Many people especially women try to balance their feet, knees and thighs, above a toilet seat, such that they do not touch it and yet, land their pee where it should.
All who have mastered this art of life think that this is the way to ensure they don’t get in touch with germs and bacteria that’s usually floating on toilet seats especially public toilet seats. Isn’t it? Well, if you nodded your head, you are in for a surprise.
While this is a good temporary solution, this habit can potentially form secondary problems over time.
1. You might be at higher risk for urinary tract infections.
When you squat over the toilet when relieving yourself, your pelvic floor muscles are about 40% tensed and your bladder is not completely relaxed. So when you stand up, you’ll probably have a bit of urine left inside. That residual urine can create bacteria and lead to a higher risk of contracting a urinary tract infection.
2. You may experience the uncomfortable sensation of always needing to pee.
The urine left inside your bladder will put you at risk of an accidental leak when you sneeze, jump, laugh, or cough.
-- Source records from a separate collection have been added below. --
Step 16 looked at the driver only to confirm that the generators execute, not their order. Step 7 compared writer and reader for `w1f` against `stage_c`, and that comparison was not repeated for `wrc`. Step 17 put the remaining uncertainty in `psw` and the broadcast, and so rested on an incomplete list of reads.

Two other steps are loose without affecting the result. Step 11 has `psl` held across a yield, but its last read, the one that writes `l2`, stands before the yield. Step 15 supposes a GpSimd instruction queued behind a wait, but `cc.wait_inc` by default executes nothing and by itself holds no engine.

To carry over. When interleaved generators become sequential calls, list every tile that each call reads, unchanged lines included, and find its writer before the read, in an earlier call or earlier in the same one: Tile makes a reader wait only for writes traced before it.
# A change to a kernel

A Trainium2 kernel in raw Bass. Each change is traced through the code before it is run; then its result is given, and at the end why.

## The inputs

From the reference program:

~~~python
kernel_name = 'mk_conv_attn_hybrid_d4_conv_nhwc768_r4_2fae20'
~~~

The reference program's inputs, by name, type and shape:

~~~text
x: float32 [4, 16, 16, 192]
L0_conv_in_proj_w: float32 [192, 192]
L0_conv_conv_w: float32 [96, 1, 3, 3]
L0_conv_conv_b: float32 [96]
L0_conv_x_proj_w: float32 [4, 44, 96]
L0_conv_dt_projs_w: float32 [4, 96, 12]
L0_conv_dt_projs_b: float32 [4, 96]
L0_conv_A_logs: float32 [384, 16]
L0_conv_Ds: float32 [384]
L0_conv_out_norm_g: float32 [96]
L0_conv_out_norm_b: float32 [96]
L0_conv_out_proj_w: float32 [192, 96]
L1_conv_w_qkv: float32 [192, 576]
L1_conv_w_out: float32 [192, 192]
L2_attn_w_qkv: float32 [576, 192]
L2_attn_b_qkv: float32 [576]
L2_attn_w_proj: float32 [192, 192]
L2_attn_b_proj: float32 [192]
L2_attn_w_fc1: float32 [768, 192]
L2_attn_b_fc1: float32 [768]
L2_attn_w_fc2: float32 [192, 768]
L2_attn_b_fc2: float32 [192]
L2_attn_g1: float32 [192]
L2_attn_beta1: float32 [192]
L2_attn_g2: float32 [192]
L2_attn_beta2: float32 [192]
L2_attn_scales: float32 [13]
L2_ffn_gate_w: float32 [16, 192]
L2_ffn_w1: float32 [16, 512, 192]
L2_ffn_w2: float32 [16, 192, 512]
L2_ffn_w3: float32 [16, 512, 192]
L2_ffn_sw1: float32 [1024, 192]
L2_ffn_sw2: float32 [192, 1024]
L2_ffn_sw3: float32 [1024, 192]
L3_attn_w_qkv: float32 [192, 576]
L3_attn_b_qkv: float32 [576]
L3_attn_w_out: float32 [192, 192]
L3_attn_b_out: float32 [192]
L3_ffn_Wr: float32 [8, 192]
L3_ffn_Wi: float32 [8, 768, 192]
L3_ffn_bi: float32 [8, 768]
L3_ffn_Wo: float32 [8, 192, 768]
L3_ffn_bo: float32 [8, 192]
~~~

It can also irritate the inside of the bladder, making you feel as if you have to go more urgently or more often than you really do.
3. Your bladder can become weaker over time.
When you hover or squat over the toilet when you pee, you are not using your pelvic muscles in a natural way. So if you use the toilet this way very often, you are, in a way, training your muscles not to relax, and after many years, your bladder can become weaker.
4. If you must relieve yourself, then fully squatting is preferred over the semi-squat.
The full squat is the squat you do when you have to go urgently and are in the middle of nowhere, which is unobstructed and goes even lower than when you sit down. Doing this squat instead of the semi-squat you do when you hover over a toilet might be better for your health because your pelvic and bladder muscles are more relaxed in this position.